#### WHAT THE TASK ASKS:
Reproduce verbatim the lines of the material below, starting at the line with "2. Constants and" and ending at the line with "only as clamps.", both inclusive; skip the rest.
—————
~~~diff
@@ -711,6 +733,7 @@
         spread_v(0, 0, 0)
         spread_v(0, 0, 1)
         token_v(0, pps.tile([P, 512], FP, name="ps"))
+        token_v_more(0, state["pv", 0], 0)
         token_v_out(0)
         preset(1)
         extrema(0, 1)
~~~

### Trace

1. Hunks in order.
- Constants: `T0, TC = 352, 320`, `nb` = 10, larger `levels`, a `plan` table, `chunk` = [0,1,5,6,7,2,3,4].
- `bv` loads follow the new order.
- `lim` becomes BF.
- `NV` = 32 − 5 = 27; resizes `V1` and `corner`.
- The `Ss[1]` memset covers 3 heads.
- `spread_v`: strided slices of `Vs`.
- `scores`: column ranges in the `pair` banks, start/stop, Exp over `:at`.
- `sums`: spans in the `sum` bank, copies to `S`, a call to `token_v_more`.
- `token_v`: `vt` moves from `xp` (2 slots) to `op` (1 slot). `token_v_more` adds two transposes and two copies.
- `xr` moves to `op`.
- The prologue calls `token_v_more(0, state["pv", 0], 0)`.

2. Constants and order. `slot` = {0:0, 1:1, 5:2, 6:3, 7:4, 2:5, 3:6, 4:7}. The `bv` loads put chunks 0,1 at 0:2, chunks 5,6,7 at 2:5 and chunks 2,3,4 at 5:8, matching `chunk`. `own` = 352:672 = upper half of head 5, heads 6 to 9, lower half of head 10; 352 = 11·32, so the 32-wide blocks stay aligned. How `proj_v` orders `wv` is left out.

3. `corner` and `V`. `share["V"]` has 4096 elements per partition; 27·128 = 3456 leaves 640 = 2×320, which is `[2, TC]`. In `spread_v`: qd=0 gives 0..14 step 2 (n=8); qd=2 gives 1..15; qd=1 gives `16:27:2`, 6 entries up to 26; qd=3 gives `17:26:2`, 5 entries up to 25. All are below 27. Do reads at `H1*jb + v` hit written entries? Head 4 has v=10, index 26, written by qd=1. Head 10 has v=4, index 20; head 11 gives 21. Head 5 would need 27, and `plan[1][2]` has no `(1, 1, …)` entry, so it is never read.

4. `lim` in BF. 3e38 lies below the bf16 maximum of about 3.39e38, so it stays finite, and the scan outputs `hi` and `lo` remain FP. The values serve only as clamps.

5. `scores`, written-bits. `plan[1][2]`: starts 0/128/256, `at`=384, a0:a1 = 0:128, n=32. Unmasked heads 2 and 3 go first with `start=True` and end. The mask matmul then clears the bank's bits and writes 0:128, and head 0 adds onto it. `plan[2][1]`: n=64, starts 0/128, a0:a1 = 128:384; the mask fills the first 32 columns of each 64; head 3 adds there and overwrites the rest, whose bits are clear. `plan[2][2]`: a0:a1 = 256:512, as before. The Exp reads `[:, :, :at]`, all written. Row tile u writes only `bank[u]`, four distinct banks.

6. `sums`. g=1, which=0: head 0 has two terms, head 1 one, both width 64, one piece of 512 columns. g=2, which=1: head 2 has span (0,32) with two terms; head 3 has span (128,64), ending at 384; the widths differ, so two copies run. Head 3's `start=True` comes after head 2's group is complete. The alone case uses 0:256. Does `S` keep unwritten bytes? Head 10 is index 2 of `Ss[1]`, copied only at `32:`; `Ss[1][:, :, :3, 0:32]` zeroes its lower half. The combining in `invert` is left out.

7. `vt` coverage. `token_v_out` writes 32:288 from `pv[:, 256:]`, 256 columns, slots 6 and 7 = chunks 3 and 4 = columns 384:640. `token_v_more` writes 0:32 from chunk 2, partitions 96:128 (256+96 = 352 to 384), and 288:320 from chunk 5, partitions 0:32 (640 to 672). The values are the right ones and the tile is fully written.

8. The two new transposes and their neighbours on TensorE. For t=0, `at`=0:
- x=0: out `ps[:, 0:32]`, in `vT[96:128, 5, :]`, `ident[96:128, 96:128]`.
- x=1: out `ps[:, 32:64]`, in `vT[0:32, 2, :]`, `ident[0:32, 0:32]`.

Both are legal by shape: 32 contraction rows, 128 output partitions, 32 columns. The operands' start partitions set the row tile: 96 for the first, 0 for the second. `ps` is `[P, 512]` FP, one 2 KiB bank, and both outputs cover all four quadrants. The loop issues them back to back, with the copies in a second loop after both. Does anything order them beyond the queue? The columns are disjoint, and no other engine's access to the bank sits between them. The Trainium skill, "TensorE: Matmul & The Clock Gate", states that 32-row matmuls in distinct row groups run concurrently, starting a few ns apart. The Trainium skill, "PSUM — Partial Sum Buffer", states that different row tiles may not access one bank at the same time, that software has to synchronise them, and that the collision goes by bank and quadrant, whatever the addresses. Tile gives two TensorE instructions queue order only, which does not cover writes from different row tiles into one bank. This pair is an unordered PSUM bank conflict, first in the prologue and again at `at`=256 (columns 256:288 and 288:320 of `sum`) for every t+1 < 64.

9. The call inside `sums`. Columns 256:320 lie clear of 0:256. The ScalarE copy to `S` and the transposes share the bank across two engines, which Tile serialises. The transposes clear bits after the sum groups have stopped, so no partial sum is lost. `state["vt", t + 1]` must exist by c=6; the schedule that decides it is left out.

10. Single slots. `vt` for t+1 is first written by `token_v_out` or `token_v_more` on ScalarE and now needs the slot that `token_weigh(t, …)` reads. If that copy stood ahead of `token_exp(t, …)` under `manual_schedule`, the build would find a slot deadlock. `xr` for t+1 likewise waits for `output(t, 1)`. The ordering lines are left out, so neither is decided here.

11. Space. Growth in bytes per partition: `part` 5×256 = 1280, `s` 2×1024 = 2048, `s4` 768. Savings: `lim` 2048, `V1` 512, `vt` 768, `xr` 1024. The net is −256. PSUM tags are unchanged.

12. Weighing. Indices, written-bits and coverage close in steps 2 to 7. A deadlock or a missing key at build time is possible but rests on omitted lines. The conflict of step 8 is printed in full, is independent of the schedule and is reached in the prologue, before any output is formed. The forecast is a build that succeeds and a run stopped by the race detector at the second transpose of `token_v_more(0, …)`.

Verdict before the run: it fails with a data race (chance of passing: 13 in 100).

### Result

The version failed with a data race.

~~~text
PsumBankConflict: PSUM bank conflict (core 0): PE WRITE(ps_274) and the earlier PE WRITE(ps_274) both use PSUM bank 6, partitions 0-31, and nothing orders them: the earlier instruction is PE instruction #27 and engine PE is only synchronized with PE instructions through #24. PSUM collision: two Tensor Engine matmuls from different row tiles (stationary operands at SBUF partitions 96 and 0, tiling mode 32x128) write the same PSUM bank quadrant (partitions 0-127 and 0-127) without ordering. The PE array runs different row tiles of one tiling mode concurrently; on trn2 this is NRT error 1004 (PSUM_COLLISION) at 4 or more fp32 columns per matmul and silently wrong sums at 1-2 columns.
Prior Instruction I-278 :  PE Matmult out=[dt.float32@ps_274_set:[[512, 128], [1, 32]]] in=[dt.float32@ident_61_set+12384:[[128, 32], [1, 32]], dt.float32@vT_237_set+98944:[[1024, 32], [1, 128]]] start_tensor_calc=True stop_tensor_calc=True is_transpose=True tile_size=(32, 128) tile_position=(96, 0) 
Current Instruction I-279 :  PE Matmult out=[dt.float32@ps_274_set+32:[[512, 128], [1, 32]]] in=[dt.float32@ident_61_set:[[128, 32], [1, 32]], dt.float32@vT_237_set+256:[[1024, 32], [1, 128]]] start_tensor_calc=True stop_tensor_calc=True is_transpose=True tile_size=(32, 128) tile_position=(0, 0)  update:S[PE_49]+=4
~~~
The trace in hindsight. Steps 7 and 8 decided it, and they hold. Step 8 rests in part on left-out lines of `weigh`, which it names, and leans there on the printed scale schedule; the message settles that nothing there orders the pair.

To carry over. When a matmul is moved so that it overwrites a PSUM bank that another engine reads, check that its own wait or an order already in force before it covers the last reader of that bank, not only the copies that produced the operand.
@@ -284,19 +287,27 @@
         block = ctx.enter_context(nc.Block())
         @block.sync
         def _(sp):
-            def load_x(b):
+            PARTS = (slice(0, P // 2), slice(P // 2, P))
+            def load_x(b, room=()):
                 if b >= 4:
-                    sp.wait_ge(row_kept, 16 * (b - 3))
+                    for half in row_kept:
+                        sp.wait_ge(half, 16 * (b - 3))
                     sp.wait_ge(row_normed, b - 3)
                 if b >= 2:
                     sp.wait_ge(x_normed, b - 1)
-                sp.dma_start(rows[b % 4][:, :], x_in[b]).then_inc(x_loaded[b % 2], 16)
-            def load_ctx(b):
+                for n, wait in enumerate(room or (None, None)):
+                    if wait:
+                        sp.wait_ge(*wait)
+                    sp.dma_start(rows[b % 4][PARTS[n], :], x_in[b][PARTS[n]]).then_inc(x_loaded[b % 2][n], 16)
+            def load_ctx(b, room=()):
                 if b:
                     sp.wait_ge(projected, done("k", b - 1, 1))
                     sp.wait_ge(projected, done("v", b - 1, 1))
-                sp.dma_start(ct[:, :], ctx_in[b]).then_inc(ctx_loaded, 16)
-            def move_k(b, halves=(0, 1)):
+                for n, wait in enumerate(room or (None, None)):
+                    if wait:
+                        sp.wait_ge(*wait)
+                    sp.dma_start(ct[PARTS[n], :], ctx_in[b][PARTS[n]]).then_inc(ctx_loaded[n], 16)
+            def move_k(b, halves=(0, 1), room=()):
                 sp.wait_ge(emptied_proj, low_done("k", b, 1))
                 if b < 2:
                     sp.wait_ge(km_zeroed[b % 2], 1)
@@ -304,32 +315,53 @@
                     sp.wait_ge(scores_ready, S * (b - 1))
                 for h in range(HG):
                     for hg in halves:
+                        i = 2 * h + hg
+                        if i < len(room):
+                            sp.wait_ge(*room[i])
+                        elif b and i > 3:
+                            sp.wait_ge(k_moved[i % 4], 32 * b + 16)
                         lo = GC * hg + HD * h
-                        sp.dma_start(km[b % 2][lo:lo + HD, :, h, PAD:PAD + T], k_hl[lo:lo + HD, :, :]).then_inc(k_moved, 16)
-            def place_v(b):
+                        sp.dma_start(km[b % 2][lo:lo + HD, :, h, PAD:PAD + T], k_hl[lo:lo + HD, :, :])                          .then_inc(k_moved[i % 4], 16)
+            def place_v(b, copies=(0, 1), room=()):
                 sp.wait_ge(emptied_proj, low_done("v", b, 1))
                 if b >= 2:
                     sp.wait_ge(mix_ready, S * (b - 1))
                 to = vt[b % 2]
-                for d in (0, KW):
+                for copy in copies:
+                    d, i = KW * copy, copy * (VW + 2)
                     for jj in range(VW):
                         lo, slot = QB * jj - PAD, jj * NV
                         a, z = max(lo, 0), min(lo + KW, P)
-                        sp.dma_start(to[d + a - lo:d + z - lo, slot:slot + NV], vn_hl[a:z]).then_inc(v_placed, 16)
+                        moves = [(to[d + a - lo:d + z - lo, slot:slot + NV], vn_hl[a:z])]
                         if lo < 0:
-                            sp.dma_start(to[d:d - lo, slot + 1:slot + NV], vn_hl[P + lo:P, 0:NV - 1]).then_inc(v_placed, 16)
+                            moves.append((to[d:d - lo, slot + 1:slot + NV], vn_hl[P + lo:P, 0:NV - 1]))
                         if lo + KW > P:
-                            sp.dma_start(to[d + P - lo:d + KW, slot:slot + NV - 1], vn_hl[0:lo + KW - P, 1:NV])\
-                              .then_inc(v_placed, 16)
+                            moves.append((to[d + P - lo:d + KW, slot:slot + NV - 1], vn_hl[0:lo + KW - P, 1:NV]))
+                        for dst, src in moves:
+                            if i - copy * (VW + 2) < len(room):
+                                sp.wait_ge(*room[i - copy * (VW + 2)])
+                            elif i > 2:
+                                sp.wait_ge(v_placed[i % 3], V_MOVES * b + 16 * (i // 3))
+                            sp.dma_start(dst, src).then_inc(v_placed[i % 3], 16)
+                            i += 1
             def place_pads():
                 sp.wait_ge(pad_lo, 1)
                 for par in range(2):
—————
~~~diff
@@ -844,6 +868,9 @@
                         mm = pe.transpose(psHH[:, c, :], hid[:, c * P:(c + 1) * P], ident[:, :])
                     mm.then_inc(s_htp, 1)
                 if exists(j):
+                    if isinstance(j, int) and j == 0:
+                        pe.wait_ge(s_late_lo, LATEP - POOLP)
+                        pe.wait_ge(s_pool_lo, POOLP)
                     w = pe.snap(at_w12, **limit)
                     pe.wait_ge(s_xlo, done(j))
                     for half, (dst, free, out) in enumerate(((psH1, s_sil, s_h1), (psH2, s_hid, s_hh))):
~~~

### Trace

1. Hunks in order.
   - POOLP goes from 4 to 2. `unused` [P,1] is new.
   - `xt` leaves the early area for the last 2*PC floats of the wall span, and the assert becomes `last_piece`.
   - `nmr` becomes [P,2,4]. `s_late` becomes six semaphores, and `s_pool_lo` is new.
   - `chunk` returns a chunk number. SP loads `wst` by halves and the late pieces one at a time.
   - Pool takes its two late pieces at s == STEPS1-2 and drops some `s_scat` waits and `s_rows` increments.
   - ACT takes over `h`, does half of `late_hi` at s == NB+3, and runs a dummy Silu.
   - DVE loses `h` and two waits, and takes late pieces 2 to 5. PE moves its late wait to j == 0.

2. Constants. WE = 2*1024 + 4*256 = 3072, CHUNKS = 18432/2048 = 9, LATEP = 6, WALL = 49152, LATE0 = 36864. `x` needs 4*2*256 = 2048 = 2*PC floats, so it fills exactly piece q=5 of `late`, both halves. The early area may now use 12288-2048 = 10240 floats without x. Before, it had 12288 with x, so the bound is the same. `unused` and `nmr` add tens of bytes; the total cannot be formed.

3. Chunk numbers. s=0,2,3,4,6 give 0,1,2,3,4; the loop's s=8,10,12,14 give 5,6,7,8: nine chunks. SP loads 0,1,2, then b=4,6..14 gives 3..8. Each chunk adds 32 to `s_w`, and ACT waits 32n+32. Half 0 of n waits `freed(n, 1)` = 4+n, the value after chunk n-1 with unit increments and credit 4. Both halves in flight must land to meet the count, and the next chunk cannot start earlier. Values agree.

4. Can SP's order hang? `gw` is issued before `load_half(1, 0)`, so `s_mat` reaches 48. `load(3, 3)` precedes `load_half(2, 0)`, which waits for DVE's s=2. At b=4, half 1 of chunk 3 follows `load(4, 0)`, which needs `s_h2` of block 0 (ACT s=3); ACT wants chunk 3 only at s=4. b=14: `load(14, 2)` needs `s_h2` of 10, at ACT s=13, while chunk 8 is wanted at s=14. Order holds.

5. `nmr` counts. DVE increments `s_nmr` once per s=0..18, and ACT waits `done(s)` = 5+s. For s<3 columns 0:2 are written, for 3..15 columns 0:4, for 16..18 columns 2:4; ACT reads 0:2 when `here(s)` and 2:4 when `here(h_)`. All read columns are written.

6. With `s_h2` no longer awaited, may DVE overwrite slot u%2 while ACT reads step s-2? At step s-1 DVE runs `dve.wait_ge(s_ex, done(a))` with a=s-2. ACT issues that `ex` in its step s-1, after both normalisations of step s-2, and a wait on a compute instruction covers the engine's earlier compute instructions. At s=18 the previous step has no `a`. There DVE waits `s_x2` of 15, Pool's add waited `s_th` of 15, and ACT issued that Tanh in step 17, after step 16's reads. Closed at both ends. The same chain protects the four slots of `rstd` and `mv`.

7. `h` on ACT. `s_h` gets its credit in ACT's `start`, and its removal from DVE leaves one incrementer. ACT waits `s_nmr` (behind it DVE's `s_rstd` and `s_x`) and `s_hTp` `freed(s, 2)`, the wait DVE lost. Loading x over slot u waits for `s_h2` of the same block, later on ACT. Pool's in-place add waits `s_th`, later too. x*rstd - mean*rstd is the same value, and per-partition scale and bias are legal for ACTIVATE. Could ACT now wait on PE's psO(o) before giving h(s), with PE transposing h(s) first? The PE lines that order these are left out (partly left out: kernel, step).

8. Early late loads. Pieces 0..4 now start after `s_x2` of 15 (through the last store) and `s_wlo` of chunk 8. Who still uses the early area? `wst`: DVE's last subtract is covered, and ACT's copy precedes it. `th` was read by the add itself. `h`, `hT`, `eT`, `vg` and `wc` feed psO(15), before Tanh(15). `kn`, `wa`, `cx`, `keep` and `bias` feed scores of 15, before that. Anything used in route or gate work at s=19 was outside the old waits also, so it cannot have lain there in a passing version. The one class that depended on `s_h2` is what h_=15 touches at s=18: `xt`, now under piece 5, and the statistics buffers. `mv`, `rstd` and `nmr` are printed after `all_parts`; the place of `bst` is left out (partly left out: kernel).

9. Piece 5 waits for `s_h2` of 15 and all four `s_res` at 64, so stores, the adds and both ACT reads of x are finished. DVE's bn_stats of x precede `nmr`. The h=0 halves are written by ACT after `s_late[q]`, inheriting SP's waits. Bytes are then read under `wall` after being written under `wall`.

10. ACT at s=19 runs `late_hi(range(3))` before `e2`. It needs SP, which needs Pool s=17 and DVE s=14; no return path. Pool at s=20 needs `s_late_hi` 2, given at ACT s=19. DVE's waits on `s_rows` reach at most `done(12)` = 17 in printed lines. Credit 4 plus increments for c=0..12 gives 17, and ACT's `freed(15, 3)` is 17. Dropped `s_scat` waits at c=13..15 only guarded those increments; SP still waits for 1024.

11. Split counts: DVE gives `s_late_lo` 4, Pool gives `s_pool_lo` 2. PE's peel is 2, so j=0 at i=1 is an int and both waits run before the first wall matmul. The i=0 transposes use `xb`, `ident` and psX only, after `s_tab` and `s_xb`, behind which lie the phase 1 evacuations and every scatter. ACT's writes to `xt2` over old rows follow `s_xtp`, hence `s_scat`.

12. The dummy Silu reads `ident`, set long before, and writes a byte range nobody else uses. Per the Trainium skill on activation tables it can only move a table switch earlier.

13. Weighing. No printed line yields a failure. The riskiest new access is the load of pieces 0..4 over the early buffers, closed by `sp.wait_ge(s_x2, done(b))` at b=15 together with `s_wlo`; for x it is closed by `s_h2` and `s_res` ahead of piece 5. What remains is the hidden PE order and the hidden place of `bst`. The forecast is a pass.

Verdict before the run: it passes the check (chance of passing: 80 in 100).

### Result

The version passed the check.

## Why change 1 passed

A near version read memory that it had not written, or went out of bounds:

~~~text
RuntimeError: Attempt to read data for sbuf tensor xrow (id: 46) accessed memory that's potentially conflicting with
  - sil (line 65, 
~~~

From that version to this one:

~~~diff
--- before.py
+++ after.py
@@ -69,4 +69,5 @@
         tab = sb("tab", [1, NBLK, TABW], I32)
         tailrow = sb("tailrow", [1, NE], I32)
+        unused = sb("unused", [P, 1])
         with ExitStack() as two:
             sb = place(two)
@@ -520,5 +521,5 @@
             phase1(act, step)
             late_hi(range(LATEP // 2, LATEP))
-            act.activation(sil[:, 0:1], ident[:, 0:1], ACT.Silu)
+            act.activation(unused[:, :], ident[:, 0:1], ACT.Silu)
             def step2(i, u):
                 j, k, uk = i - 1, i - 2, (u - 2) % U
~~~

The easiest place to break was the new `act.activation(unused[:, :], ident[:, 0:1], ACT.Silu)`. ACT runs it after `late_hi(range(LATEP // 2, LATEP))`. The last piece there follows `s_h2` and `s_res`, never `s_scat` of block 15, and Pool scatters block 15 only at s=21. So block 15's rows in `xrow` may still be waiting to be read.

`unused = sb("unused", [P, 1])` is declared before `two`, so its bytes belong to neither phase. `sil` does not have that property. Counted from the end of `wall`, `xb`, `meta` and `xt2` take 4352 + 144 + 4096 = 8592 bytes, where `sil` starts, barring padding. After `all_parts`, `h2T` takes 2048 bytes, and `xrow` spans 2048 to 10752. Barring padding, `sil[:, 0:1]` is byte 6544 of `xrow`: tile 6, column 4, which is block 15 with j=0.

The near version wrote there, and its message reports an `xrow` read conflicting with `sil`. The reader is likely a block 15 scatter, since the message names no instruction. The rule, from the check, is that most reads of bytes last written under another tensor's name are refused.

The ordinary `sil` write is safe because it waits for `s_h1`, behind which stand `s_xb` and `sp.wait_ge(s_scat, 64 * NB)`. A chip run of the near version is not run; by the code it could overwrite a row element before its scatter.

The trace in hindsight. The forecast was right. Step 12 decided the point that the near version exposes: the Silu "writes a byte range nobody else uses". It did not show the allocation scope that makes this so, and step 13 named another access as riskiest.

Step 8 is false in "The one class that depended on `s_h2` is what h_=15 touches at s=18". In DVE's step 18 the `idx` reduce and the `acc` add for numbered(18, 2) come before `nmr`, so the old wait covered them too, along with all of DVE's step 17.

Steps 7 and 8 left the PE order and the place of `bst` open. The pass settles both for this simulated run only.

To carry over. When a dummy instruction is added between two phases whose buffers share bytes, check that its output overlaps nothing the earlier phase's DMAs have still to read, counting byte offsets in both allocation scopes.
—————
#### SOLUTION TO THE EXERCISE:
2. Constants and order. `slot` = {0:0, 1:1, 5:2, 6:3, 7:4, 2:5, 3:6, 4:7}. The `bv` loads put chunks 0,1 at 0:2, chunks 5,6,7 at 2:5 and chunks 2,3,4 at 5:8, matching `chunk`. `own` = 352:672 = upper half of head 5, heads 6 to 9, lower half of head 10; 352 = 11·32, so the 32-wide blocks stay aligned. How `proj_v` orders `wv` is left out.

3. `corner` and `V`. `share["V"]` has 4096 elements per partition; 27·128 = 3456 leaves 640 = 2×320, which is `[2, TC]`. In `spread_v`: qd=0 gives 0..14 step 2 (n=8); qd=2 gives 1..15; qd=1 gives `16:27:2`, 6 entries up to 26; qd=3 gives `17:26:2`, 5 entries up to 25. All are below 27. Do reads at `H1*jb + v` hit written entries? Head 4 has v=10, index 26, written by qd=1. Head 10 has v=4, index 20; head 11 gives 21. Head 5 would need 27, and `plan[1][2]` has no `(1, 1, …)` entry, so it is never read.

4. `lim` in BF. 3e38 lies below the bf16 maximum of about 3.39e38, so it stays finite, and the scan outputs `hi` and `lo` remain FP. The values serve only as clamps.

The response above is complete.